I Don’t Want Your Pity, I Need Your Compassion

How often do we turn on the news to encounter tragedies as a result of famine, hunger, war and natural disasters? How often do we flip through the channels and encounter the photo of a child with the belly the size of a watermelon because they are malnourished and have not eaten for days? How often do we come across someone on the street, grocery store, or anywhere else who is struggling because they don’t have a job so that they can pay their bills, feed their family, and basically live a life that is honorable and dignified.

How often do we turn away? Not because we do not care, but because the sight of someone else’s pain makes us feel uncomfortable and we just don’t know what to do with it. We feel bad for them, we pity them and wish that they were not in that state, but we are immobilized to do anything about it.

Pity does not do anything for us, in fact it does not do anything for anyone. Pity causes us to feel shame but it does not make us change nor does it allow us to address the root of someone’s problem. Instead, it causes us to do something, to do anything, to make our own discomfort disappear. This is why we roll down the window to hand a few dollars out to the man standing on the corner with a street sign ‘Will Work for Food.’ And this is why we send $30 a month to children in far away places who are starving and uneducated. And this is why we work in food kitchens, feed the homeless, and do so many other things so that our guilt will be relieved. But we have not done anything to relieve their burden.
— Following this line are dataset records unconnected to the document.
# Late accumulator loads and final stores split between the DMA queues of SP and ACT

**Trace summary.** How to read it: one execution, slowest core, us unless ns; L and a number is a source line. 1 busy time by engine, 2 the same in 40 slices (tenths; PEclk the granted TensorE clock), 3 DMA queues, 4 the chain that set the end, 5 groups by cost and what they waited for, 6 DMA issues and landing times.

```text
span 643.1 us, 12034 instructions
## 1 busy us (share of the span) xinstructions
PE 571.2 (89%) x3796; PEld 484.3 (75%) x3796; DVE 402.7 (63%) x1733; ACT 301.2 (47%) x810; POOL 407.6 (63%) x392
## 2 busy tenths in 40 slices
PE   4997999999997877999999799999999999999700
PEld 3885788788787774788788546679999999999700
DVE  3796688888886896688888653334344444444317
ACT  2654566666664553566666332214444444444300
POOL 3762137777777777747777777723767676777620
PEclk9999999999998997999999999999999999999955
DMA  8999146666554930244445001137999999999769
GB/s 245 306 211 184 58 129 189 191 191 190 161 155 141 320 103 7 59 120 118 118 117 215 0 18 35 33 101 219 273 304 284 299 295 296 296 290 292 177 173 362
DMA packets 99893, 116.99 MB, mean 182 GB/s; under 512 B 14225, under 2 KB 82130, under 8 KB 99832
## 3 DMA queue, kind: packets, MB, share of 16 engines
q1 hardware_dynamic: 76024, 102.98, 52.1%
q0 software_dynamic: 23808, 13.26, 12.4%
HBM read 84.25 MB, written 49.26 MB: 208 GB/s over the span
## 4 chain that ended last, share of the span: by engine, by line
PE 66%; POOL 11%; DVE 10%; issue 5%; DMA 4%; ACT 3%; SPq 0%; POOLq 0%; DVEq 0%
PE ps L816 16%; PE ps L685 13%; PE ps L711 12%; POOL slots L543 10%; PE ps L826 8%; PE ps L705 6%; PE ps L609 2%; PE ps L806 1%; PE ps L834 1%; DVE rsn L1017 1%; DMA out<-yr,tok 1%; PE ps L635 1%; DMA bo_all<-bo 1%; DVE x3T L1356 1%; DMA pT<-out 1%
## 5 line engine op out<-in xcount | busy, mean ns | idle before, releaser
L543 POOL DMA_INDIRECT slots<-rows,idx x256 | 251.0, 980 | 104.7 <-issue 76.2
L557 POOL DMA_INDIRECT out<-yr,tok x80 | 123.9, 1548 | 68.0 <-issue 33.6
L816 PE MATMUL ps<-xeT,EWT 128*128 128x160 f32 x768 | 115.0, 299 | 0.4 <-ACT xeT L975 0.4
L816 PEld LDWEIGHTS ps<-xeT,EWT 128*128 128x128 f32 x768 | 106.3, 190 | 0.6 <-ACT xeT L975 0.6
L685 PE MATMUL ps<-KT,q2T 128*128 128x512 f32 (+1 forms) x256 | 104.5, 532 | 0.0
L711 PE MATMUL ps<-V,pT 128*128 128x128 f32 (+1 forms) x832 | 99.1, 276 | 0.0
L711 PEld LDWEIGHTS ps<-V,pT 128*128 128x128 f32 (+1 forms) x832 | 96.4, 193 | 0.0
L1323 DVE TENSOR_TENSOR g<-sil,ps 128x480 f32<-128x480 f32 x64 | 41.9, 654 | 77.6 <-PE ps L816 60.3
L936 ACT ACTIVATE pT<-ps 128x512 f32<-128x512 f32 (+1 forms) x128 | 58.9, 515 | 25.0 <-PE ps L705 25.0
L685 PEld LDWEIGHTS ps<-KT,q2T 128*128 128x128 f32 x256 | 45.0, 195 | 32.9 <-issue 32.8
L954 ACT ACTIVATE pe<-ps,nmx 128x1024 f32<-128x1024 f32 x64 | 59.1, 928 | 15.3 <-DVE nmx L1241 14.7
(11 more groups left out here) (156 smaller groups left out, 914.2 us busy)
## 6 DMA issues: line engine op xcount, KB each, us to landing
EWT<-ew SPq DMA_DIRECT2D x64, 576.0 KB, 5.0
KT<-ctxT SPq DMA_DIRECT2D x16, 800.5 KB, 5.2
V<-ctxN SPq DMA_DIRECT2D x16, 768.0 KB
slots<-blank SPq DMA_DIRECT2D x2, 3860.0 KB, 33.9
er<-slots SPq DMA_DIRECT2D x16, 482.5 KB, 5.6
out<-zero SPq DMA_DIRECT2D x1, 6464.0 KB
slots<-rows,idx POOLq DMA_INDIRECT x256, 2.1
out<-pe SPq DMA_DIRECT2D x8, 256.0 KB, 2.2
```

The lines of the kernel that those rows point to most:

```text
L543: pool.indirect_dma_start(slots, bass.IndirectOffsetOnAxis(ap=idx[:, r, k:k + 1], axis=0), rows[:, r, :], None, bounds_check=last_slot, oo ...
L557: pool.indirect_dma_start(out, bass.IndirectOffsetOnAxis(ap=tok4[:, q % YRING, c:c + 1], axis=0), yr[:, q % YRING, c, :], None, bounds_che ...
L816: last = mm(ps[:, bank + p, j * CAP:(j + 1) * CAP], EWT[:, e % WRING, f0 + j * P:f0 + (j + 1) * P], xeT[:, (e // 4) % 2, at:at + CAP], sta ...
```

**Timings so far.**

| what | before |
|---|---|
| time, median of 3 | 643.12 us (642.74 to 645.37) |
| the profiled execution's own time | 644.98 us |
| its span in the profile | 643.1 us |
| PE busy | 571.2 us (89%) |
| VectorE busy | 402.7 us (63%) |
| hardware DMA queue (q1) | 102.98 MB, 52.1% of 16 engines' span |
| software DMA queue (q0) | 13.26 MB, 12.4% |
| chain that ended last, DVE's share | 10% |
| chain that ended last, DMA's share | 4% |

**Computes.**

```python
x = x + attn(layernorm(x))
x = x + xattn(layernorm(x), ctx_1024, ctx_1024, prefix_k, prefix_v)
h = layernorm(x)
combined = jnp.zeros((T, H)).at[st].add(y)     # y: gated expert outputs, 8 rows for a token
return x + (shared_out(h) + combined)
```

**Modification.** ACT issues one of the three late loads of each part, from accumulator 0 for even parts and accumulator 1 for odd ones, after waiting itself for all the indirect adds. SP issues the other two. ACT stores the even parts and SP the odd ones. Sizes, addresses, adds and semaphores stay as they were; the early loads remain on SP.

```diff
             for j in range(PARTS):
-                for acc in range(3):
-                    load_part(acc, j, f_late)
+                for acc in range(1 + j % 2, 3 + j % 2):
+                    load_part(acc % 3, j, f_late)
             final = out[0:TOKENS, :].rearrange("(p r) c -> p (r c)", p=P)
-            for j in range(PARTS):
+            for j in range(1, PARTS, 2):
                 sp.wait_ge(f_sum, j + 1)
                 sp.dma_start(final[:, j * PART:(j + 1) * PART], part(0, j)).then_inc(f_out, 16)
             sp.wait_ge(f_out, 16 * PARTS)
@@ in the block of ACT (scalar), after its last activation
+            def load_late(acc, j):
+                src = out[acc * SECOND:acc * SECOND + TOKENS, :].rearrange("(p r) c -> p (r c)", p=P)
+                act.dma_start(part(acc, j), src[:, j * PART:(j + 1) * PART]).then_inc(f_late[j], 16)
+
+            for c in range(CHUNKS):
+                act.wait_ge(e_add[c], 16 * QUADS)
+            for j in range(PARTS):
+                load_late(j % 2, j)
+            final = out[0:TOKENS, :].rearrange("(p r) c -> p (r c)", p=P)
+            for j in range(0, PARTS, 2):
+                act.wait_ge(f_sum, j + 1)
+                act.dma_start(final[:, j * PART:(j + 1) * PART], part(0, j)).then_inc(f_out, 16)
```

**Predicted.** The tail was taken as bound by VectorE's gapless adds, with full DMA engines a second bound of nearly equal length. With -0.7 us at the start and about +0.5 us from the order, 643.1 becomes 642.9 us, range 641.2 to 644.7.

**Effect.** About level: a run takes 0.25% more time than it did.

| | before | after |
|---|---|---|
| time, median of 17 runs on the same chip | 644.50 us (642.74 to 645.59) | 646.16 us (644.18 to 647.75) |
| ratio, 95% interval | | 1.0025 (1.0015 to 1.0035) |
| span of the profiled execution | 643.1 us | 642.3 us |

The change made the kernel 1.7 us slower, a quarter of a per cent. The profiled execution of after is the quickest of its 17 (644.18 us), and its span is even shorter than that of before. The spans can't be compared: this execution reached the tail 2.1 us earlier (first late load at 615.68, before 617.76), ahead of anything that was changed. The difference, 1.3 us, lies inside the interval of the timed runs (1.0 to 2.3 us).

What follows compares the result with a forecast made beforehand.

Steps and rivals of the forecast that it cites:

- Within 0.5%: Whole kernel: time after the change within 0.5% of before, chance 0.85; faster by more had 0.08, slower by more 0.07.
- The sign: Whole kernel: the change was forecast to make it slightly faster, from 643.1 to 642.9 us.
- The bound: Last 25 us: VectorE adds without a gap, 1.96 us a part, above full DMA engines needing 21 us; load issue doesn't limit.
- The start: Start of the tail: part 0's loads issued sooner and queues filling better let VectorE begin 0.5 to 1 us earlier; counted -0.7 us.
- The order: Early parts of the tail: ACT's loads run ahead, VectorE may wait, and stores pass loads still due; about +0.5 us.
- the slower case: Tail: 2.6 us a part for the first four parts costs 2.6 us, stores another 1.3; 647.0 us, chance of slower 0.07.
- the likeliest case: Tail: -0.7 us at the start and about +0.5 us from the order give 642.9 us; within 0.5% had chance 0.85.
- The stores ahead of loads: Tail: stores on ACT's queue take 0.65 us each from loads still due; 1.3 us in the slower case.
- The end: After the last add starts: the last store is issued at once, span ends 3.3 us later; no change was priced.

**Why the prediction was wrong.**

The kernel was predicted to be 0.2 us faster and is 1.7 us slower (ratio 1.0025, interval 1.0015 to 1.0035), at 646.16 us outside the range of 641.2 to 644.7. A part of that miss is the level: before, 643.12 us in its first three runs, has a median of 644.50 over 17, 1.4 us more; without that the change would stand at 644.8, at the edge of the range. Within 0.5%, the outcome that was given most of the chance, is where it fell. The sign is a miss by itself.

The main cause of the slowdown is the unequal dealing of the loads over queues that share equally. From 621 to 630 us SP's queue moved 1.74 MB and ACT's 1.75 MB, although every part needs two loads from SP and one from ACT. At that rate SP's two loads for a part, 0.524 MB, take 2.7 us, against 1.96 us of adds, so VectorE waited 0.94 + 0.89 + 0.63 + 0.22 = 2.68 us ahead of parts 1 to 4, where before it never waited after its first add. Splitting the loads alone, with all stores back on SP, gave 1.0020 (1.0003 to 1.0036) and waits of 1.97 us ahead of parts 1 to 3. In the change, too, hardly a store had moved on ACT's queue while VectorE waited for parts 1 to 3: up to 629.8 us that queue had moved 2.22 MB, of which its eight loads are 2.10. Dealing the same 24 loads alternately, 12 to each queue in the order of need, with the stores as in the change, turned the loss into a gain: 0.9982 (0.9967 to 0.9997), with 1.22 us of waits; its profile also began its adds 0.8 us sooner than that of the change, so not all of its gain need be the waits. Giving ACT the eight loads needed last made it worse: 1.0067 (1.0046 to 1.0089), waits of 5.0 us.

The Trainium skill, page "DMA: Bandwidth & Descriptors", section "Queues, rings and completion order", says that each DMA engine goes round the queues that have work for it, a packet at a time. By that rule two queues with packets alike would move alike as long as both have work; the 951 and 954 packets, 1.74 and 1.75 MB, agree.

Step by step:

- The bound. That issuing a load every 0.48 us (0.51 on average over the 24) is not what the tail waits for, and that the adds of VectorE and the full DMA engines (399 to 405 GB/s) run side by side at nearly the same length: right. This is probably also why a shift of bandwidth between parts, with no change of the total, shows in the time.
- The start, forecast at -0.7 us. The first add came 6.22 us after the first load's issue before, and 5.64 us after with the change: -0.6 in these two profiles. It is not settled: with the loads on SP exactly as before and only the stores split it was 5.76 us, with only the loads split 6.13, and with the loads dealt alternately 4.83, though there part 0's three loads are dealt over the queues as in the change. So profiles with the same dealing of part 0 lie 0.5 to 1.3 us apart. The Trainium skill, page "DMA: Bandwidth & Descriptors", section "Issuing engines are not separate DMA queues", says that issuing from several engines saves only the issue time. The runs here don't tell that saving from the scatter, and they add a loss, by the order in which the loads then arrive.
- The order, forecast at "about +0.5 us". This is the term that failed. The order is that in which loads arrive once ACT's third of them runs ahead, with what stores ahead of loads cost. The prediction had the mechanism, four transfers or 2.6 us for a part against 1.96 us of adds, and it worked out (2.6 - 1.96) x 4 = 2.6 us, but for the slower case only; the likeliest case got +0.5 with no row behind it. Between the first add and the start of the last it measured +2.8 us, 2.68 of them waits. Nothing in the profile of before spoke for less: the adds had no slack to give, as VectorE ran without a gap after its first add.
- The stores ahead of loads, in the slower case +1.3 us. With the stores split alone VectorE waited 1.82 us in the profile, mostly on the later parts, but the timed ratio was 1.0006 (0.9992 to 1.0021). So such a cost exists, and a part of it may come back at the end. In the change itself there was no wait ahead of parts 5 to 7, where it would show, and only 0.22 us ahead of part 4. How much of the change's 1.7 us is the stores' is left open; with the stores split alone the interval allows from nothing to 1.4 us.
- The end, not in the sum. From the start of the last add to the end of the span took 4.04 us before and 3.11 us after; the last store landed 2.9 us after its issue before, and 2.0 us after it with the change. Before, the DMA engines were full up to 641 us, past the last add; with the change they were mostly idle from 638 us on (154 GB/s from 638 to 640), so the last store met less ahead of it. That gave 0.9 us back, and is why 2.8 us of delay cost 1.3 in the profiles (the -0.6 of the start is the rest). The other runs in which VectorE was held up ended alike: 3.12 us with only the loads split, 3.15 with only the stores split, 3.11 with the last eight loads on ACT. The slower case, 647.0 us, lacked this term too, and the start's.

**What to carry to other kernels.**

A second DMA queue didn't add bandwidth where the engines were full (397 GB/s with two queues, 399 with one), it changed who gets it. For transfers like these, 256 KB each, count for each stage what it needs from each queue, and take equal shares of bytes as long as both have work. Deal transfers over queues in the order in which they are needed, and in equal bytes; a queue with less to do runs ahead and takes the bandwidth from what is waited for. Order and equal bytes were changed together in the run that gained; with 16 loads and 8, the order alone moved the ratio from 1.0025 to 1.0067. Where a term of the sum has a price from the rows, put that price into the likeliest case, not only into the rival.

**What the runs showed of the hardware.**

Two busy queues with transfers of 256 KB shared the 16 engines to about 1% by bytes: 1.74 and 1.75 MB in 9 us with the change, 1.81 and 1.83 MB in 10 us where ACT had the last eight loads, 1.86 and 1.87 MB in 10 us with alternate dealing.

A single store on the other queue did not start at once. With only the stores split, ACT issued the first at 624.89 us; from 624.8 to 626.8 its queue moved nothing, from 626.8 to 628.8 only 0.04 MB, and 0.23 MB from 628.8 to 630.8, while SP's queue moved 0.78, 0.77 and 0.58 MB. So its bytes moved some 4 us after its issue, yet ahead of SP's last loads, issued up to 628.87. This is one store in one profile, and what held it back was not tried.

This is the approach that the innkeeper took the night that Joseph and Mary, the parents of Jesus, came to him. They were called to go back to Bethlehem to be counted in the town’s census and had no place to stay. And so they turned into an inn, hoping that the innkeeper might have something for them. But he did not, and that’s fair, because if his place was full to capacity it was full to capacity. But because he pitied them, he put them up with the animals. The filthy, stinky animals. Sure it was something, but it was more his solution to the surmounting guilt in his heart. He could not bear them sleeping on the streets, but he was okay with them sleeping with the animals, with a newborn baby at that!

Compassion causes us to act differently, actually it causes us to act in a justified, dignified manner and compels us to treat others in a way that we ourselves would like to be treated. If the innkeeper was a man of compassion, he would have invited the Savior of the World into his own house rather than into his barn. Luckily, our Savior, Jesus, was a man who demonstrated compassion. Every time the word occurs in context to Jesus in the Gospels, it is always followed by an action of some sort in response to the needs of the people he was ministering to. It caused him to heal people who were sick, feed those who were hungry, restore vision to those who were blind, and return those who were far from God (Matthew 9.36, 14.14, 15.32, 20.34; Mark 6.34, 8.2; Luke 15.20).

Compassion caused Jesus to respond out of love and care. And herein lies the difference between compassion and pity. Pity seldom requires love or genuine care for the other person because it is guilt driven. Yet compassion always does. And as the apostle Paul states in I Corinthians, anything done without love is meaningless and fails to make a lasting impact on those affected.

Let’s stop being driven by guilt, instead let’s be motivated by love. It is love, heartfelt love for others that will create jobs, because this is what people who are unemployed need, not handouts. It is love that will get to the bottom of the financial crisis, as we put aside our selfish motives and self-interests. It is love that will help us eradicate terrorism, world hunger, poverty, and gross human rights crimes. Pity does not accomplish this, it just leaves us in the same place we started.